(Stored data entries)
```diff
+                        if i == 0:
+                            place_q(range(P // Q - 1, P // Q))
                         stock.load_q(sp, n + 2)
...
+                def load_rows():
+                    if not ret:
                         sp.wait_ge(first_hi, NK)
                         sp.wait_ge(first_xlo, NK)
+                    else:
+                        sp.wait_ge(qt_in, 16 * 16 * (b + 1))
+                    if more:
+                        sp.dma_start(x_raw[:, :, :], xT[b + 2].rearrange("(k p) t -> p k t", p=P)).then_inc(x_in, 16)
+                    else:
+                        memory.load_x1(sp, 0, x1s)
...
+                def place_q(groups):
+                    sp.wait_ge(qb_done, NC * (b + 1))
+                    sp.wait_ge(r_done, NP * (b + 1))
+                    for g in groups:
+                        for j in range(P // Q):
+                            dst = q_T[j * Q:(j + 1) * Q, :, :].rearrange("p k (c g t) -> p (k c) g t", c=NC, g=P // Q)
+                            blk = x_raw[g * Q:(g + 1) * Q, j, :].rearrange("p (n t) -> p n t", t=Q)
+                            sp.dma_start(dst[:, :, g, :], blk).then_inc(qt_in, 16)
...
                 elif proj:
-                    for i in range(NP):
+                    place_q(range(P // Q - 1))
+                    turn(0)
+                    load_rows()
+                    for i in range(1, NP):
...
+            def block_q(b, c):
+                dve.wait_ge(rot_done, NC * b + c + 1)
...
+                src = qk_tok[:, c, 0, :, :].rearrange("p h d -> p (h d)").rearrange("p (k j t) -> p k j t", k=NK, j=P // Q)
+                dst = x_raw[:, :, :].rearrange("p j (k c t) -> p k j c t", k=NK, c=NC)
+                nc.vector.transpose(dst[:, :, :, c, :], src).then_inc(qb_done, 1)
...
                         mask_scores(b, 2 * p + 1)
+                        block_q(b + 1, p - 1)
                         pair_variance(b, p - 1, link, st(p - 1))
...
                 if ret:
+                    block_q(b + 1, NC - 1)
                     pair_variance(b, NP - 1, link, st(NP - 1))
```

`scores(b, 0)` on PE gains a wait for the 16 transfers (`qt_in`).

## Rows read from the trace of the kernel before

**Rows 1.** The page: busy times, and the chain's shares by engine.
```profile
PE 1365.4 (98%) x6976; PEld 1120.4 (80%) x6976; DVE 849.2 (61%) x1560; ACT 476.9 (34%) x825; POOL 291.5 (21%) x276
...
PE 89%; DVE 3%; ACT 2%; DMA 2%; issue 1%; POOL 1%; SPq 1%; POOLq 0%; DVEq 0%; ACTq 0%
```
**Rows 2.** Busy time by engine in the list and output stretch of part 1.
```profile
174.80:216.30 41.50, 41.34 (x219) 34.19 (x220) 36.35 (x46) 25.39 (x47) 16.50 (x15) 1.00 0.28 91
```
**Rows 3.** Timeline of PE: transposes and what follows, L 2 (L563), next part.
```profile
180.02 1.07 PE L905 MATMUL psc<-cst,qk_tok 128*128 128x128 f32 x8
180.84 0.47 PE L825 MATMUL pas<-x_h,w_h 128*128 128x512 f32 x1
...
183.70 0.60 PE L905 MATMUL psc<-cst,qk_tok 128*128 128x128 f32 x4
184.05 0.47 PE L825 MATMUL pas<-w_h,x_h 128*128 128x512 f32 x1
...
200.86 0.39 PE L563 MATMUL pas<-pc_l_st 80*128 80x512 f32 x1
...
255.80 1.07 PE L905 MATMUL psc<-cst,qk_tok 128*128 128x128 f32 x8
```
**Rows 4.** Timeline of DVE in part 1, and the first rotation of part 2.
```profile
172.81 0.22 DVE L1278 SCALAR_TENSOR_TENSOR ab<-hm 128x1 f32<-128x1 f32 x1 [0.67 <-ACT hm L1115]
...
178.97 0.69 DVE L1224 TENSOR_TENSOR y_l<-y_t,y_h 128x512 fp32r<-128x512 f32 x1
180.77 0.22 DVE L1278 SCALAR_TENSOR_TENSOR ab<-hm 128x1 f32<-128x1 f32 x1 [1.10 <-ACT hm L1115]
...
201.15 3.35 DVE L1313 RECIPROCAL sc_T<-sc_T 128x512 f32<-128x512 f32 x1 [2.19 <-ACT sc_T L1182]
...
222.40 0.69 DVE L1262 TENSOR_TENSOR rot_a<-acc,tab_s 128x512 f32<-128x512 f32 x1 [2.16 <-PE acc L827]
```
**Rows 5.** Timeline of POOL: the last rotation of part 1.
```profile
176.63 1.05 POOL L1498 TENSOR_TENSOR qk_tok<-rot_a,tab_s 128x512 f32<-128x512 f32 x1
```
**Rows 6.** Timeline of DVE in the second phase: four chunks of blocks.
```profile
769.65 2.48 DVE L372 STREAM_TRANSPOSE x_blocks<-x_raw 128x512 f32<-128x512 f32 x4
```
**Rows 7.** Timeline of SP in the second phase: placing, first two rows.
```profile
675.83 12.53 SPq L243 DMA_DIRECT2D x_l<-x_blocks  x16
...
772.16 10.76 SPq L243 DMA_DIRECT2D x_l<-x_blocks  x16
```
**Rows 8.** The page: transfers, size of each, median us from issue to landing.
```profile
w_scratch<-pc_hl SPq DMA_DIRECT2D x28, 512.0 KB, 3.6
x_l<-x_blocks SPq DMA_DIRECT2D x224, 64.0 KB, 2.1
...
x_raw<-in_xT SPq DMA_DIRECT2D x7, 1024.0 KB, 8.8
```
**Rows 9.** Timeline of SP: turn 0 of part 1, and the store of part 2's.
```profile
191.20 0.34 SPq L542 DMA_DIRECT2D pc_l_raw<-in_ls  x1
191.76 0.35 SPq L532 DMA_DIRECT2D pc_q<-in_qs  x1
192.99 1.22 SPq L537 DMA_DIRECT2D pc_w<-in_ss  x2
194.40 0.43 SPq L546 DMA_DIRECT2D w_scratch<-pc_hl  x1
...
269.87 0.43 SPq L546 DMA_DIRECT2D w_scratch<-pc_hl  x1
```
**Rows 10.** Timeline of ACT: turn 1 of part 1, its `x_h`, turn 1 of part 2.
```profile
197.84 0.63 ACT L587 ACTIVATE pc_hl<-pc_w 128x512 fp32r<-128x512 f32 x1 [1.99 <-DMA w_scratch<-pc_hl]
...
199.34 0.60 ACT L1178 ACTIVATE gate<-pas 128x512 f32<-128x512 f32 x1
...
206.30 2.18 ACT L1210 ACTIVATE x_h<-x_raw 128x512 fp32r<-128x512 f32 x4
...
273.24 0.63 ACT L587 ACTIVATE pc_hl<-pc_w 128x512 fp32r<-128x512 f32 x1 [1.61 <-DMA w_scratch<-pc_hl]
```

TASK DIRECTIONS: Retype the entries one by one, exactly.

WRITTEN REPLY:
```diff
+                        if i == 0:
+                            place_q(range(P // Q - 1, P // Q))
                         stock.load_q(sp, n + 2)
...
+                def load_rows():
+                    if not ret:
                         sp.wait_ge(first_hi, NK)
                         sp.wait_ge(first_xlo, NK)
+                    else:
+                        sp.wait_ge(qt_in, 16 * 16 * (b + 1))
+                    if more:
+                        sp.dma_start(x_raw[:, :, :], xT[b + 2].rearrange("(k p) t -> p k t", p=P)).then_inc(x_in, 16)
+                    else:
+                        memory.load_x1(sp, 0, x1s)
...
+                def place_q(groups):
+                    sp.wait_ge(qb_done, NC * (b + 1))
+                    sp.wait_ge(r_done, NP * (b + 1))
+                    for g in groups:
+                        for j in range(P // Q):
+                            dst = q_T[j * Q:(j + 1) * Q, :, :].rearrange("p k (c g t) -> p (k c) g t", c=NC, g=P // Q)
+                            blk = x_raw[g * Q:(g + 1) * Q, j, :].rearrange("p (n t) -> p n t", t=Q)
+                            sp.dma_start(dst[:, :, g, :], blk).then_inc(qt_in, 16)
...
                 elif proj:
-                    for i in range(NP):
+                    place_q(range(P // Q - 1))
+                    turn(0)
+                    load_rows()
+                    for i in range(1, NP):
...
+            def block_q(b, c):
+                dve.wait_ge(rot_done, NC * b + c + 1)
...
+                src = qk_tok[:, c, 0, :, :].rearrange("p h d -> p (h d)").rearrange("p (k j t) -> p k j t", k=NK, j=P // Q)
+                dst = x_raw[:, :, :].rearrange("p j (k c t) -> p k j c t", k=NK, c=NC)
+                nc.vector.transpose(dst[:, :, :, c, :], src).then_inc(qb_done, 1)
...
                         mask_scores(b, 2 * p + 1)
+                        block_q(b + 1, p - 1)
                         pair_variance(b, p - 1, link, st(p - 1))
...
                 if ret:
+                    block_q(b + 1, NC - 1)
                     pair_variance(b, NP - 1, link, st(NP - 1))
```

`scores(b, 0)` on PE gains a wait for the 16 transfers (`qt_in`).

## Rows read from the trace of the kernel before

**Rows 1.** The page: busy times, and the chain's shares by engine.
```profile
PE 1365.4 (98%) x6976; PEld 1120.4 (80%) x6976; DVE 849.2 (61%) x1560; ACT 476.9 (34%) x825; POOL 291.5 (21%) x276
...
PE 89%; DVE 3%; ACT 2%; DMA 2%; issue 1%; POOL 1%; SPq 1%; POOLq 0%; DVEq 0%; ACTq 0%
```
**Rows 2.** Busy time by engine in the list and output stretch of part 1.
```profile
174.80:216.30 41.50, 41.34 (x219) 34.19 (x220) 36.35 (x46) 25.39 (x47) 16.50 (x15) 1.00 0.28 91
```
**Rows 3.** Timeline of PE: transposes and what follows, L 2 (L563), next part.
```profile
180.02 1.07 PE L905 MATMUL psc<-cst,qk_tok 128*128 128x128 f32 x8
180.84 0.47 PE L825 MATMUL pas<-x_h,w_h 128*128 128x512 f32 x1
...
183.70 0.60 PE L905 MATMUL psc<-cst,qk_tok 128*128 128x128 f32 x4
184.05 0.47 PE L825 MATMUL pas<-w_h,x_h 128*128 128x512 f32 x1
...
200.86 0.39 PE L563 MATMUL pas<-pc_l_st 80*128 80x512 f32 x1
...
255.80 1.07 PE L905 MATMUL psc<-cst,qk_tok 128*128 128x128 f32 x8
```
**Rows 4.** Timeline of DVE in part 1, and the first rotation of part 2.
```profile
172.81 0.22 DVE L1278 SCALAR_TENSOR_TENSOR ab<-hm 128x1 f32<-128x1 f32 x1 [0.67 <-ACT hm L1115]
...
178.97 0.69 DVE L1224 TENSOR_TENSOR y_l<-y_t,y_h 128x512 fp32r<-128x512 f32 x1
180.77 0.22 DVE L1278 SCALAR_TENSOR_TENSOR ab<-hm 128x1 f32<-128x1 f32 x1 [1.10 <-ACT hm L1115]
...
201.15 3.35 DVE L1313 RECIPROCAL sc_T<-sc_T 128x512 f32<-128x512 f32 x1 [2.19 <-ACT sc_T L1182]
...
222.40 0.69 DVE L1262 TENSOR_TENSOR rot_a<-acc,tab_s 128x512 f32<-128x512 f32 x1 [2.16 <-PE acc L827]
```
**Rows 5.** Timeline of POOL: the last rotation of part 1.
```profile
176.63 1.05 POOL L1498 TENSOR_TENSOR qk_tok<-rot_a,tab_s 128x512 f32<-128x512 f32 x1
```
**Rows 6.** Timeline of DVE in the second phase: four chunks of blocks.
```profile
769.65 2.48 DVE L372 STREAM_TRANSPOSE x_blocks<-x_raw 128x512 f32<-128x512 f32 x4
```
**Rows 7.** Timeline of SP in the second phase: placing, first two rows.
```profile
675.83 12.53 SPq L243 DMA_DIRECT2D x_l<-x_blocks  x16
...
772.16 10.76 SPq L243 DMA_DIRECT2D x_l<-x_blocks  x16
```
**Rows 8.** The page: transfers, size of each, median us from issue to landing.
```profile
w_scratch<-pc_hl SPq DMA_DIRECT2D x28, 512.0 KB, 3.6
x_l<-x_blocks SPq DMA_DIRECT2D x224, 64.0 KB, 2.1
...
x_raw<-in_xT SPq DMA_DIRECT2D x7, 1024.0 KB, 8.8
```
**Rows 9.** Timeline of SP: turn 0 of part 1, and the store of part 2's.
```profile
191.20 0.34 SPq L542 DMA_DIRECT2D pc_l_raw<-in_ls  x1
191.76 0.35 SPq L532 DMA_DIRECT2D pc_q<-in_qs  x1
192.99 1.22 SPq L537 DMA_DIRECT2D pc_w<-in_ss  x2
194.40 0.43 SPq L546 DMA_DIRECT2D w_scratch<-pc_hl  x1
...
269.87 0.43 SPq L546 DMA_DIRECT2D w_scratch<-pc_hl  x1
```
**Rows 10.** Timeline of ACT: turn 1 of part 1, its `x_h`, turn 1 of part 2.
```profile
197.84 0.63 ACT L587 ACTIVATE pc_hl<-pc_w 128x512 fp32r<-128x512 f32 x1 [1.99 <-DMA w_scratch<-pc_hl]
...
199.34 0.60 ACT L1178 ACTIVATE gate<-pas 128x512 f32<-128x512 f32 x1
...
206.30 2.18 ACT L1210 ACTIVATE x_h<-x_raw 128x512 fp32r<-128x512 f32 x4
...
273.24 0.63 ACT L587 ACTIVATE pc_hl<-pc_w 128x512 fp32r<-128x512 f32 x1 [1.61 <-DMA w_scratch<-pc_hl]
```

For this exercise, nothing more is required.